The grant is recognition of the national and international significance of the ~A$210 million Moomba carbon capture and storage (CCS) project in outback South Australia which will safely and permanently store 1.7 million tonnes of carbon dioxide (CO2) per year with capacity for up to 20 million tonnes annually across the Cooper Basin.

The project will achieve the Fund’s objectives by reducing emissions in the natural gas sector and establishing facilities that could, in the future, bring together a network of greenhouse gas emitters enabling reductions in costs and risks for CCS projects and large-scale abatement.

Santos Chief Executive Officer and Managing Director Kevin Gallagher said the project will also be one of the lowest-cost projects in the world at A$25-30 per tonne, driving towards the Australian Government’s stretch goal to compress, transport and store CO2 for less than A$20 per tonne.

“The Australian Government’s focus on CCS technologies will put Australia at the forefront of the global energy transformation that is rapidly occurring,” Mr Gallagher said.

“The International Energy Agency’s Sustainable Development Scenario requires a hundredfold increase in CCS between now and 2050 to achieve the world’s climate goals – going from 40 million tonnes of CO2 stored each year today to 5.6 billion tonnes by 2050.
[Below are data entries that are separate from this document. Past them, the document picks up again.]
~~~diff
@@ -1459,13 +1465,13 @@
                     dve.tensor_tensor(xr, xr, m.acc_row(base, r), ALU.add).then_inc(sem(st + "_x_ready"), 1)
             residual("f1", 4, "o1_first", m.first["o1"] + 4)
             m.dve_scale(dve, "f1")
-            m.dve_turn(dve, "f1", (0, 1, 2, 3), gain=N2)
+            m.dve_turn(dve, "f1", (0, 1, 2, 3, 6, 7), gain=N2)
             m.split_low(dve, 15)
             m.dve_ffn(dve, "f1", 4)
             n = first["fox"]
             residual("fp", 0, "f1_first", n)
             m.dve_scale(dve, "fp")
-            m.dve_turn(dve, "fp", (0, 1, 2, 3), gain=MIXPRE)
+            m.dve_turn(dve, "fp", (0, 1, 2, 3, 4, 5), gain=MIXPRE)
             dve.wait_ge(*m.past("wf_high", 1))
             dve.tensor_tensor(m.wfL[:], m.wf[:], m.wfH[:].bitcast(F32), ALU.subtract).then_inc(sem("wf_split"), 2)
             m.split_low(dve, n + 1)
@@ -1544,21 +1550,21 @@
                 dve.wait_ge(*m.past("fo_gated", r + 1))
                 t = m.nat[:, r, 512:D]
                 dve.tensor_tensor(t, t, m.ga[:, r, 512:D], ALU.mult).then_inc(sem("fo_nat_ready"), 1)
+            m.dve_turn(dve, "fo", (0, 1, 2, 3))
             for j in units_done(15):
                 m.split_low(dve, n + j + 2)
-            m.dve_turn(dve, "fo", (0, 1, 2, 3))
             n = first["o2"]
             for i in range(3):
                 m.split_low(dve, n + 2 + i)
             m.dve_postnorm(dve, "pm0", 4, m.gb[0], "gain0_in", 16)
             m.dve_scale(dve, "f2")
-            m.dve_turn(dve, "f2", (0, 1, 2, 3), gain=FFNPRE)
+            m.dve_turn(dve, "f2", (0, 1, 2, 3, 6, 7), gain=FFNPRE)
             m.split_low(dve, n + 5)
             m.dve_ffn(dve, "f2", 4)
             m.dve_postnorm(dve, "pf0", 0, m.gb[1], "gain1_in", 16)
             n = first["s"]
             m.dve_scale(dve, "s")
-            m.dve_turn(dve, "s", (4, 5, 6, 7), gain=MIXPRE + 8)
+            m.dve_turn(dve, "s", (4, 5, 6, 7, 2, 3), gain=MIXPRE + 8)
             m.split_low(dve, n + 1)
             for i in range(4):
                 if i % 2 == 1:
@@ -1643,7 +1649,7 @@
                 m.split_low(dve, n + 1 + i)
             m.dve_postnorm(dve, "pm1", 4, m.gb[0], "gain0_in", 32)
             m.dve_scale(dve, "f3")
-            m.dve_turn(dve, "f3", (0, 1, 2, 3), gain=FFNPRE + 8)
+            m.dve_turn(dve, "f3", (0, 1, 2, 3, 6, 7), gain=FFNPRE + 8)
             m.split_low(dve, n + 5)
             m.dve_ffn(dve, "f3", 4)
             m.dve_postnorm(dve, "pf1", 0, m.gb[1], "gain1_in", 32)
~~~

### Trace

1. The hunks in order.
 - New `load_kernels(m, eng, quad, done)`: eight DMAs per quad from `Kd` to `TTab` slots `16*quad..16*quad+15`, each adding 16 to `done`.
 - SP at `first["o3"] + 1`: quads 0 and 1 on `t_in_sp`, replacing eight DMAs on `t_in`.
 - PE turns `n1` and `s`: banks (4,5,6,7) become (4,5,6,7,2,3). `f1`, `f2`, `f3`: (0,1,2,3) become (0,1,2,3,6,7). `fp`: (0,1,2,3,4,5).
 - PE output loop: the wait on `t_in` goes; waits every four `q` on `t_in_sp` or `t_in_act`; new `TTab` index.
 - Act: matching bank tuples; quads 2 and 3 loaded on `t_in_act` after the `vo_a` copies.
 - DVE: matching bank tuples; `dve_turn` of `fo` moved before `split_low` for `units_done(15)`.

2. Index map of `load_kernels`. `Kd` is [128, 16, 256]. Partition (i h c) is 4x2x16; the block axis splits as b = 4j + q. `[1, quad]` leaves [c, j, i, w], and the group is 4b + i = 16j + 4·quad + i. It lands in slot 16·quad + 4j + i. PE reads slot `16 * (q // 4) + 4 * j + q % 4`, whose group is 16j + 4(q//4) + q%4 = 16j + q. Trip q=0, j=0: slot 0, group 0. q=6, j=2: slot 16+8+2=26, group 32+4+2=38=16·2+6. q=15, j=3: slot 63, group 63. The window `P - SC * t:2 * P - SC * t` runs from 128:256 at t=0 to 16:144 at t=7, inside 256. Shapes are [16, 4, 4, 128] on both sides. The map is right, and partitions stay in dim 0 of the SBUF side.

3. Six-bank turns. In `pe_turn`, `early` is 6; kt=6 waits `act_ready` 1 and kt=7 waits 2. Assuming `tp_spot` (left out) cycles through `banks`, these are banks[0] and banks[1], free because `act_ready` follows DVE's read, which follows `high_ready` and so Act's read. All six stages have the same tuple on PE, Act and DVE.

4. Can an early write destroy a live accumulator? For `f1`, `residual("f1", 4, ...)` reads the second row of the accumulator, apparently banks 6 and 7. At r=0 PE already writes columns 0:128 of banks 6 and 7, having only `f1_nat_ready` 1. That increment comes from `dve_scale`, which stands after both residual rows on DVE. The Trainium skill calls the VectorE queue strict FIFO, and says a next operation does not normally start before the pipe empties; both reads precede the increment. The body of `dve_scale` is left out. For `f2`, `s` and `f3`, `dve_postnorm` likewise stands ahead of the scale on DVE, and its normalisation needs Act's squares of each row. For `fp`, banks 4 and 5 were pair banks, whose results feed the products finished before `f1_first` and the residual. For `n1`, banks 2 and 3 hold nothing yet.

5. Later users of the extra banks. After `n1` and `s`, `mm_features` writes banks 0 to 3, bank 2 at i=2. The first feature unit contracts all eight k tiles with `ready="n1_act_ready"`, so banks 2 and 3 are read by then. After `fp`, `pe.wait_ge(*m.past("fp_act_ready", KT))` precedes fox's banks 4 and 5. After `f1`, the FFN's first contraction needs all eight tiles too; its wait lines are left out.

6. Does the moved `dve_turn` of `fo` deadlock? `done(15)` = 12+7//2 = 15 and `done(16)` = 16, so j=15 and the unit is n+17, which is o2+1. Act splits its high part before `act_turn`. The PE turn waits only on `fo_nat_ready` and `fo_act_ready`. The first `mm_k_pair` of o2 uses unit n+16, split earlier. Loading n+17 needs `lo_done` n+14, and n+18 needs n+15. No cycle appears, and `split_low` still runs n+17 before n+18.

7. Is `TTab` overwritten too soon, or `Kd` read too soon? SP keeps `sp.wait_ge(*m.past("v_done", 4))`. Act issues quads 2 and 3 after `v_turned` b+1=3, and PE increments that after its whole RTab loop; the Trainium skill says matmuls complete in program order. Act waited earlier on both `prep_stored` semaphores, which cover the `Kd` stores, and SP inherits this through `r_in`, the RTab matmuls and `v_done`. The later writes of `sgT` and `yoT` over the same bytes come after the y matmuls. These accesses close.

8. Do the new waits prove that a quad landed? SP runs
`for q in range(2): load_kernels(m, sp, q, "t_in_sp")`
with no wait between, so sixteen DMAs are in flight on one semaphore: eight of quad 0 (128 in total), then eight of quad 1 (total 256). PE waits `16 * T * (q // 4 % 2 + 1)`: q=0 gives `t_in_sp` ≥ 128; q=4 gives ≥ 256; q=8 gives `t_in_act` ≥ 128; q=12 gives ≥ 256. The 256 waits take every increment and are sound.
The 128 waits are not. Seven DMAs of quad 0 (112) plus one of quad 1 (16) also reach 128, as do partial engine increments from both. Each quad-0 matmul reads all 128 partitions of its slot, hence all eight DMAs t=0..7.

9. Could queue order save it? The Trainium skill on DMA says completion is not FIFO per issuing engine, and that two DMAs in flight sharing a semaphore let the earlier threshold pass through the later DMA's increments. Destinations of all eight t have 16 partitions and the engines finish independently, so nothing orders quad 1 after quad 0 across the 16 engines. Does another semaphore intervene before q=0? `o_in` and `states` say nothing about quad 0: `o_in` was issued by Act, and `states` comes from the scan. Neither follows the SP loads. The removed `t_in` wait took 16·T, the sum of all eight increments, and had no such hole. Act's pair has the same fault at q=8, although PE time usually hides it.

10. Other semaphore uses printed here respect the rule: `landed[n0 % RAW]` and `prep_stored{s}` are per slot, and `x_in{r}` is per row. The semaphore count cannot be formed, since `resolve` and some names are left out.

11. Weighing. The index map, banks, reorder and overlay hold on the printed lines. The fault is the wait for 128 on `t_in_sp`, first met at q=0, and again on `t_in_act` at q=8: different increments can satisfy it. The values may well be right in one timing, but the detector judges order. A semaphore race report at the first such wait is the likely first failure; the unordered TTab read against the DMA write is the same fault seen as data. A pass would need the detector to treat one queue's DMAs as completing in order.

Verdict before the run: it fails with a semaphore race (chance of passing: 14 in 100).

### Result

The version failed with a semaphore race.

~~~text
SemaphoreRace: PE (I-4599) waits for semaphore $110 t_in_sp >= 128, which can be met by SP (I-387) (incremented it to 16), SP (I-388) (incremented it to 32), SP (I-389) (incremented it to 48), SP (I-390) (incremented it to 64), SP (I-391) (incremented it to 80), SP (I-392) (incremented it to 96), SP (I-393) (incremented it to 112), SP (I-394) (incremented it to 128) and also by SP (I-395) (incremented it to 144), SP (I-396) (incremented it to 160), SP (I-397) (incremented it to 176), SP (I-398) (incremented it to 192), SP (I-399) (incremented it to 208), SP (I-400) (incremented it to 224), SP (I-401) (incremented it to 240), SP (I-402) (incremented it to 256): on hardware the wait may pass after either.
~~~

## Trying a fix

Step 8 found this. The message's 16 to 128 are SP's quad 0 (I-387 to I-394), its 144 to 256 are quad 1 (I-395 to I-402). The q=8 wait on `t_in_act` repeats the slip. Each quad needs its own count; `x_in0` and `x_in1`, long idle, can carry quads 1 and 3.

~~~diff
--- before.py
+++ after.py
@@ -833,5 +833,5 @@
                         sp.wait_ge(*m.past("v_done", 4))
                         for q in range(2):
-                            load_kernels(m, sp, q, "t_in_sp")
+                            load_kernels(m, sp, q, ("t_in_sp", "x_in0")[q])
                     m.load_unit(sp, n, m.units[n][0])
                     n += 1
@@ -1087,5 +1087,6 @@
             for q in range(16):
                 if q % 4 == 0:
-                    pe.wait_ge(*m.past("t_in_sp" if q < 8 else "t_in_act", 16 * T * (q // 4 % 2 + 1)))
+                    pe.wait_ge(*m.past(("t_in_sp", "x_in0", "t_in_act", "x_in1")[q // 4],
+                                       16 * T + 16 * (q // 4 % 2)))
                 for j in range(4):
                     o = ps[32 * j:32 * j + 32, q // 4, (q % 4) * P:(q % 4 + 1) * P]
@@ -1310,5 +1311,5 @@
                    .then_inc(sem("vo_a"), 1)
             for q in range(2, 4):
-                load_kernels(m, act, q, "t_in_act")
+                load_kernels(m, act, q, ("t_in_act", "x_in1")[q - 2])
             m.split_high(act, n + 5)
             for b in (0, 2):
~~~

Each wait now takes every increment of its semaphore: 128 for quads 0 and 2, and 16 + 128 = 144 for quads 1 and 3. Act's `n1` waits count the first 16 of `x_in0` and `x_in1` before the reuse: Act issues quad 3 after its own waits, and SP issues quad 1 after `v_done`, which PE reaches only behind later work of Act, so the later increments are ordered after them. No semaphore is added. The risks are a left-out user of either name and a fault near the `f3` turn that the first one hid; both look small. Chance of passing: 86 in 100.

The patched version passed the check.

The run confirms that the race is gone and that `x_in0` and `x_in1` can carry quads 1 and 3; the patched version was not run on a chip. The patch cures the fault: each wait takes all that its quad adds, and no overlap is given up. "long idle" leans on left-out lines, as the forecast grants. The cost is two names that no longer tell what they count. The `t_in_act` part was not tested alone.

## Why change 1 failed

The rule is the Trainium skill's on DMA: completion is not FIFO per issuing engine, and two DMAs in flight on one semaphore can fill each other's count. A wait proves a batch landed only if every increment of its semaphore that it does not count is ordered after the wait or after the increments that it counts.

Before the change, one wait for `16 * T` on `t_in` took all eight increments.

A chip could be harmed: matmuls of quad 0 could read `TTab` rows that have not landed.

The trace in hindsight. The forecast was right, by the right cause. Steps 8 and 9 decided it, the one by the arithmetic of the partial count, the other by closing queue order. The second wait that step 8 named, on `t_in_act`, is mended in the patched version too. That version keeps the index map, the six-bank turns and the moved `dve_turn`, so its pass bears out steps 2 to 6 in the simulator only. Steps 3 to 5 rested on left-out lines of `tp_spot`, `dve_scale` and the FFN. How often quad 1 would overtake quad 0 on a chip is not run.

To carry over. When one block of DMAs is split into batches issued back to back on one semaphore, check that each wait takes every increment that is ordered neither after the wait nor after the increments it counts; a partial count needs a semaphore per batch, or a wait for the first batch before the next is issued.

“Australia has a natural competitive advantage in CCS with known high-quality, stable geological storage basins capable of injection at a rate of 300 million tonnes per year for at least 100 years – the same basins that have safely and permanently held oil and gas in place for tens of millions of years.

“Australia needs low-cost abatement to maintain our position as a leading energy exporter and to protect the manufacturing of energy-intensive materials such as steel, cement and the many every day products that rely on oil and gas as well as enable new industries like hydrogen.

“The initial Moomba CCS project would support around 230 new South Australian jobs through construction and sustain thousands more over the project’s operational life.

“Moomba and Port Bonython have provided reliable, affordable energy and employed thousands of South Australian workers for more than 50 years in skilled, secure, well-paying jobs and CCS and a new clean hydrogen industry could extend these jobs for the next 50 years and put South Australia at the centre of an emerging global zero-emissions clean fuels boom.

“I am looking forward to taking a final investment decision on the Moomba CCS project in the second half of this year as we deliver on our commitment to decarbonise our existing business and grow our clean fuels capability on our road to net-zero emissions by 2040.

“We are technically ready, but an approved methodology for CCS projects to generate Australian Carbon Credit Units through the Emissions Reduction Fund is essential to make the project stack up economically.

“With South Australia’s Port Bonython in the running to be a national hydrogen export hub, Santos is already attracting strong interest from Japanese and Korean customers and investors who are looking to Australia to help them reduce their emissions,” Mr Gallagher said.